WORK TO COMPLETE:
Gather each line in the entries that includes the string "fold".

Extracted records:
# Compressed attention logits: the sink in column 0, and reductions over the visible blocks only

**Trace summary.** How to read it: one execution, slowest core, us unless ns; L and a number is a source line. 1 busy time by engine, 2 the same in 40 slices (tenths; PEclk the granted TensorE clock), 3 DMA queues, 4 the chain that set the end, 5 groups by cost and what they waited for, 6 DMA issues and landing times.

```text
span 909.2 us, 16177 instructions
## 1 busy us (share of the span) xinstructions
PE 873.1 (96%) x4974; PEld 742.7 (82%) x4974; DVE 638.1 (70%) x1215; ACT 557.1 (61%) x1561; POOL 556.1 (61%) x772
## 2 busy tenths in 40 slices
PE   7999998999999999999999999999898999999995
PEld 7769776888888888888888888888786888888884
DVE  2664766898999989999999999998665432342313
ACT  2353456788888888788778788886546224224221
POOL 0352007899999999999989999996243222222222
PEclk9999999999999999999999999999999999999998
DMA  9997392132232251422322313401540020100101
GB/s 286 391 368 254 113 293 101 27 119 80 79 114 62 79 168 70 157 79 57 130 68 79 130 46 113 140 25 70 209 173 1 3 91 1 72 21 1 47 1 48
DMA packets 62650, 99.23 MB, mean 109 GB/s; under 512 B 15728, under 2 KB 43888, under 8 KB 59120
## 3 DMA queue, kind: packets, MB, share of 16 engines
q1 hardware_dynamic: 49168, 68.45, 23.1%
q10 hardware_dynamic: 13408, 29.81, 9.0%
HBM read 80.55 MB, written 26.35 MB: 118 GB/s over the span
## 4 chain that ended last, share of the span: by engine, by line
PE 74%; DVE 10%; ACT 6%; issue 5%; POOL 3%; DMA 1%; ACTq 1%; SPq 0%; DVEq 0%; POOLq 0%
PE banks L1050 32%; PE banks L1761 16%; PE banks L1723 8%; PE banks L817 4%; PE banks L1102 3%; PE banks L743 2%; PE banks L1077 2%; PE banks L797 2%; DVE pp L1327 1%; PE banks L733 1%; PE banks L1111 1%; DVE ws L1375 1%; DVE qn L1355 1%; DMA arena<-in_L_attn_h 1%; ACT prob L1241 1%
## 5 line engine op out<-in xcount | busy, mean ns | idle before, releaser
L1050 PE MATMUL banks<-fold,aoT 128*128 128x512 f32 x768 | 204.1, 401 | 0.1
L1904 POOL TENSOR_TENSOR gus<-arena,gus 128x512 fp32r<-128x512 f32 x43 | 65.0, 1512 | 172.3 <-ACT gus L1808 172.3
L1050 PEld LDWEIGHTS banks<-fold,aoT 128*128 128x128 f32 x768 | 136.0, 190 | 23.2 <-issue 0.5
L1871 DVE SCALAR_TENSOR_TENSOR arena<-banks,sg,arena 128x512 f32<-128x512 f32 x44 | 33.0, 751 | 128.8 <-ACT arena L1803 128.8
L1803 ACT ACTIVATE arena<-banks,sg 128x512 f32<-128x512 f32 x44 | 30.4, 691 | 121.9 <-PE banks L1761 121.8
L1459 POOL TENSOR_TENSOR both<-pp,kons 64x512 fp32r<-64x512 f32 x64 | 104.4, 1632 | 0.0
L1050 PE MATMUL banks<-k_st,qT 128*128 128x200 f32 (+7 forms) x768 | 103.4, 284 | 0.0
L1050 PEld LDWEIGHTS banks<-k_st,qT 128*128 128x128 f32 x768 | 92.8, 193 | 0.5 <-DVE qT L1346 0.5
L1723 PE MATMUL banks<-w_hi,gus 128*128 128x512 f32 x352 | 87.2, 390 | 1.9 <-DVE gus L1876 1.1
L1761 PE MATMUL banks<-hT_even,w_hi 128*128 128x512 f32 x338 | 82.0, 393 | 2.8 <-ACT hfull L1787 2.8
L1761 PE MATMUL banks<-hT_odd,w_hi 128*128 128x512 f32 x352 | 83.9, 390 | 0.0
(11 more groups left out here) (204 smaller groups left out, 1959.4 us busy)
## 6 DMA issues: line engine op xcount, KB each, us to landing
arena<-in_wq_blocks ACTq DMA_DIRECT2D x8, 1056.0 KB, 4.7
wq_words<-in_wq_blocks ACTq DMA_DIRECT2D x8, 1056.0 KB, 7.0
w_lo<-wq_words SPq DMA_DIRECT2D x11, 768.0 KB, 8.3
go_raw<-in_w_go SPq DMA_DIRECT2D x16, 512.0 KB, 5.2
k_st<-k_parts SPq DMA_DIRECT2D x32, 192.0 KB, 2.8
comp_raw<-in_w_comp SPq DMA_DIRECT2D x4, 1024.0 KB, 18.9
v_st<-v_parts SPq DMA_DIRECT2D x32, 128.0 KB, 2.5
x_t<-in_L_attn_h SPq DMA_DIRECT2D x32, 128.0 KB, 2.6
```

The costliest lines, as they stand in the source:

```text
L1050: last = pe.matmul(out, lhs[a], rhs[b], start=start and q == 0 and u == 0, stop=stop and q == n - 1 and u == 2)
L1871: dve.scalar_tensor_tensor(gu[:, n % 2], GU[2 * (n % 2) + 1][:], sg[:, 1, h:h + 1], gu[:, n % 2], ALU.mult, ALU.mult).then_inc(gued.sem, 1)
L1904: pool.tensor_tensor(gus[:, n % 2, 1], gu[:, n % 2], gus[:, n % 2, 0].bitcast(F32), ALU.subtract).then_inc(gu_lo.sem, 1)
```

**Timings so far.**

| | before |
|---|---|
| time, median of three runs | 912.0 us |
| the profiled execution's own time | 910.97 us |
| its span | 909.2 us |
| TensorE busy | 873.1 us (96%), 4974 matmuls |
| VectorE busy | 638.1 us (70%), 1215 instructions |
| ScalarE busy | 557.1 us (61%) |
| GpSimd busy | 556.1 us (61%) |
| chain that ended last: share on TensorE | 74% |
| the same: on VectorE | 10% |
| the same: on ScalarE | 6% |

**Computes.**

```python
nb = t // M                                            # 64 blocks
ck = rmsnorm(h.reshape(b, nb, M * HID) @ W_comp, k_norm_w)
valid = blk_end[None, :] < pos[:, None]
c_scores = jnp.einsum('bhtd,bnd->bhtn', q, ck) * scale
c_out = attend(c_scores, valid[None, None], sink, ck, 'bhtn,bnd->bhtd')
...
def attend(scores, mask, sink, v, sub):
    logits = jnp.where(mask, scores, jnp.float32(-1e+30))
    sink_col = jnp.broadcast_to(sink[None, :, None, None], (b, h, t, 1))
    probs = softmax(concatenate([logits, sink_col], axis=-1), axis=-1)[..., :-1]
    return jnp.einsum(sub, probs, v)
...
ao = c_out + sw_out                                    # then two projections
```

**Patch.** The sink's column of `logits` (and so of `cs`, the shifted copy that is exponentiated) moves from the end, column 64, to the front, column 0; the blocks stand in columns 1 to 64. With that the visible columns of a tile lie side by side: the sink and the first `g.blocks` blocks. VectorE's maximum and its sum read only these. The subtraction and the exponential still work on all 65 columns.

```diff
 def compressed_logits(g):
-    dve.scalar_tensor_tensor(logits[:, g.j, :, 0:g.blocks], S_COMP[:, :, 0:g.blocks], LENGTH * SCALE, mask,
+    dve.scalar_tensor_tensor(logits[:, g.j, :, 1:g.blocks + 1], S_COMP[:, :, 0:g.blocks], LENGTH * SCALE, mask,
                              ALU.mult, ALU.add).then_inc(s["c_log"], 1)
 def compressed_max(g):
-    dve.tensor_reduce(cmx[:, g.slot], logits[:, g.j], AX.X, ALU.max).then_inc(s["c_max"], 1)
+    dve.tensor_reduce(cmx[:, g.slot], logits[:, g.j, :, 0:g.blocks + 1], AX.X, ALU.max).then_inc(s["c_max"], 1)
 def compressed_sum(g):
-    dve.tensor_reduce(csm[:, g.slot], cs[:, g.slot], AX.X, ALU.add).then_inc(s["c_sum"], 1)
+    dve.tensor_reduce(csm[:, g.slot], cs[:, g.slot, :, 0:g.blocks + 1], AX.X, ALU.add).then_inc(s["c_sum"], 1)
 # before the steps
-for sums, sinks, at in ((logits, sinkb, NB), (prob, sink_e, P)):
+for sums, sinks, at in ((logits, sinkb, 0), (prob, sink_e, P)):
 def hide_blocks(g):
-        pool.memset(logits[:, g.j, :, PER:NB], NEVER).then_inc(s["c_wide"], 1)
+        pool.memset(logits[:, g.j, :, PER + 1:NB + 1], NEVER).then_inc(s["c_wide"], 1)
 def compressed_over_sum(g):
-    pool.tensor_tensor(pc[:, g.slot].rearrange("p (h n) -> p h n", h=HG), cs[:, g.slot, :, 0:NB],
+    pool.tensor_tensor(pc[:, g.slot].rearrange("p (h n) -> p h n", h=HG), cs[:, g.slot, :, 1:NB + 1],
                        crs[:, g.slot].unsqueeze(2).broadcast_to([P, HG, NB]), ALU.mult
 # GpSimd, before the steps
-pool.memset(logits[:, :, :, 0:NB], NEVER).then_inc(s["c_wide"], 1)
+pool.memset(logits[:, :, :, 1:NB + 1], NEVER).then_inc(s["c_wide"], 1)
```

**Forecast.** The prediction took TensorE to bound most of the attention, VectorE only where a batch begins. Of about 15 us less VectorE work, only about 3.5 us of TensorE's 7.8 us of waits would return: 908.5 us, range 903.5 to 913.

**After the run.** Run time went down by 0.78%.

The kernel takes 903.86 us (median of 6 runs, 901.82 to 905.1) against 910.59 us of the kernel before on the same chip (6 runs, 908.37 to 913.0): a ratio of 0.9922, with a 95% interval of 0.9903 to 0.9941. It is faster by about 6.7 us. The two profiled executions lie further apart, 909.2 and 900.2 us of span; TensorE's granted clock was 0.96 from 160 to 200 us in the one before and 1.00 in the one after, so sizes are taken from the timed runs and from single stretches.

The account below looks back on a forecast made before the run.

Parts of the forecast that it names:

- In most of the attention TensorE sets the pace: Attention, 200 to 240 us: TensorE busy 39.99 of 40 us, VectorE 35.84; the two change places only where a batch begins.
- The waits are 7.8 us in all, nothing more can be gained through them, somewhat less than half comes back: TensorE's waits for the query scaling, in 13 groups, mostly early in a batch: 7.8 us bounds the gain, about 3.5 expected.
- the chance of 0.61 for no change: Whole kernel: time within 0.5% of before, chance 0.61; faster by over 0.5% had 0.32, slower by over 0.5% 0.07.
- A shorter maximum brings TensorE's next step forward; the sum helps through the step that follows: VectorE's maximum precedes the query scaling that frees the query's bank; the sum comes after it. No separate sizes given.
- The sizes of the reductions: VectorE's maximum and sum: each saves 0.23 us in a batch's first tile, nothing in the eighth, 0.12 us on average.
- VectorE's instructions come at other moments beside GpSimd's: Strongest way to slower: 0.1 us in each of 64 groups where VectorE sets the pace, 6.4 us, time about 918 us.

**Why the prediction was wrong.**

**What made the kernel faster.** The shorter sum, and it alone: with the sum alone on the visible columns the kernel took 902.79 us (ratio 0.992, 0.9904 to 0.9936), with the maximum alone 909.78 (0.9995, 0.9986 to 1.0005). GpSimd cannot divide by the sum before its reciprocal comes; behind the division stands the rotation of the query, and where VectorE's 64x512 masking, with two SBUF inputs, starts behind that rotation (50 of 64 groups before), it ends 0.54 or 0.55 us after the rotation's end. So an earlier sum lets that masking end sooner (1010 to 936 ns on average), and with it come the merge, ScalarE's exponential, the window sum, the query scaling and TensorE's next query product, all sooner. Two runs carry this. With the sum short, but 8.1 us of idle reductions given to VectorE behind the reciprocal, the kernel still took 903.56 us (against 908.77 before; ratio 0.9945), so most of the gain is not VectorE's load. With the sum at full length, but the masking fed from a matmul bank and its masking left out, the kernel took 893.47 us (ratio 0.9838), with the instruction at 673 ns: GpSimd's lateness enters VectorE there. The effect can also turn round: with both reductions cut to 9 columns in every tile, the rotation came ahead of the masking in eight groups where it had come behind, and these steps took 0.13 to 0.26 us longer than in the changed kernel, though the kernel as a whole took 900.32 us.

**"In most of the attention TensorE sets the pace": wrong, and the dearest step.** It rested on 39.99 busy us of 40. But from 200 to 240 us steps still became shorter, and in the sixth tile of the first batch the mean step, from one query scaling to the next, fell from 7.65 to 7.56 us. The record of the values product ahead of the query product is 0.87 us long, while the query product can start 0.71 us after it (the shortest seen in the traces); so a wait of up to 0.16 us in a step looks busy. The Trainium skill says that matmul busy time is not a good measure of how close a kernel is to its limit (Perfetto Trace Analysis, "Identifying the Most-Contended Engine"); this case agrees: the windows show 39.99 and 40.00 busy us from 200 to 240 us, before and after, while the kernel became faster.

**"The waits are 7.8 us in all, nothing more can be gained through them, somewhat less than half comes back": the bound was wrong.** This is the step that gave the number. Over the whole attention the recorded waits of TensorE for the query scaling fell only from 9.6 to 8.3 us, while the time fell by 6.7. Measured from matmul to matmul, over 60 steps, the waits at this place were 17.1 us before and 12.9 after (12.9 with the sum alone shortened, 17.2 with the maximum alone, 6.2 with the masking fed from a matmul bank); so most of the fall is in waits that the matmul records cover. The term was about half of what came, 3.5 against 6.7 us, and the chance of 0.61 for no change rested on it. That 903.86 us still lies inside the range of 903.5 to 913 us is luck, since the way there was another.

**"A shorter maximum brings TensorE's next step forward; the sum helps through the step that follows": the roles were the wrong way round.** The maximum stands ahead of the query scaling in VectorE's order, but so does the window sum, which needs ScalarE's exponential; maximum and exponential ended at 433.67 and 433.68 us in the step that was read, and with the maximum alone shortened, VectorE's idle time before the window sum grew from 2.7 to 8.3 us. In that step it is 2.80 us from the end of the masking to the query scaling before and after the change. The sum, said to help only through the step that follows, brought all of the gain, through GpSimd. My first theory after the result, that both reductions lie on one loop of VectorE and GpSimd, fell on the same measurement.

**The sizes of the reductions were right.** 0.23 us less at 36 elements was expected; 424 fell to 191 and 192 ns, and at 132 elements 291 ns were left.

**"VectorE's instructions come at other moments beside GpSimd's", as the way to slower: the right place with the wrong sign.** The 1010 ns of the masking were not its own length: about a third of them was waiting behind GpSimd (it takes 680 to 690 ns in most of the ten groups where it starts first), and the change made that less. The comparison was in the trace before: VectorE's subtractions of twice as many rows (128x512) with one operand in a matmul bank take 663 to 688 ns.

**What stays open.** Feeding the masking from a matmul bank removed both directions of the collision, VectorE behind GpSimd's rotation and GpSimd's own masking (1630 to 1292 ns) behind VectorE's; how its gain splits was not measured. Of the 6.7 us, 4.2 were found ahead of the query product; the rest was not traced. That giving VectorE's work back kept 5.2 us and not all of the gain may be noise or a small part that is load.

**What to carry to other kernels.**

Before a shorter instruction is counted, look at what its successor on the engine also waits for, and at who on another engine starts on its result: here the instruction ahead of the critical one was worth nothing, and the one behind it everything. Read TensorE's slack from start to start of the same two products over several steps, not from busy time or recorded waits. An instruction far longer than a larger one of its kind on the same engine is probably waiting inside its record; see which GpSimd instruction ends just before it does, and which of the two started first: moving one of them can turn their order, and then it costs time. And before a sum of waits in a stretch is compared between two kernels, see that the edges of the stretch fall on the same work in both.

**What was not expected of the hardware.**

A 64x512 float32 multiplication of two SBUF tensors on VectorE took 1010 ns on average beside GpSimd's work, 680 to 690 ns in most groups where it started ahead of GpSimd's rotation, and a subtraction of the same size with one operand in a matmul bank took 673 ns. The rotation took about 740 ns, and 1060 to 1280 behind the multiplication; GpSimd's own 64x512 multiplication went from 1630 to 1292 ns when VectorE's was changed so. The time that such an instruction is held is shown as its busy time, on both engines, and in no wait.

RESPONSE AREA:
L1050 PE MATMUL banks<-fold,aoT 128*128 128x512 f32 x768 | 204.1, 401 | 0.1
L1050 PEld LDWEIGHTS banks<-fold,aoT 128*128 128x128 f32 x768 | 136.0, 190 | 23.2 <-issue 0.5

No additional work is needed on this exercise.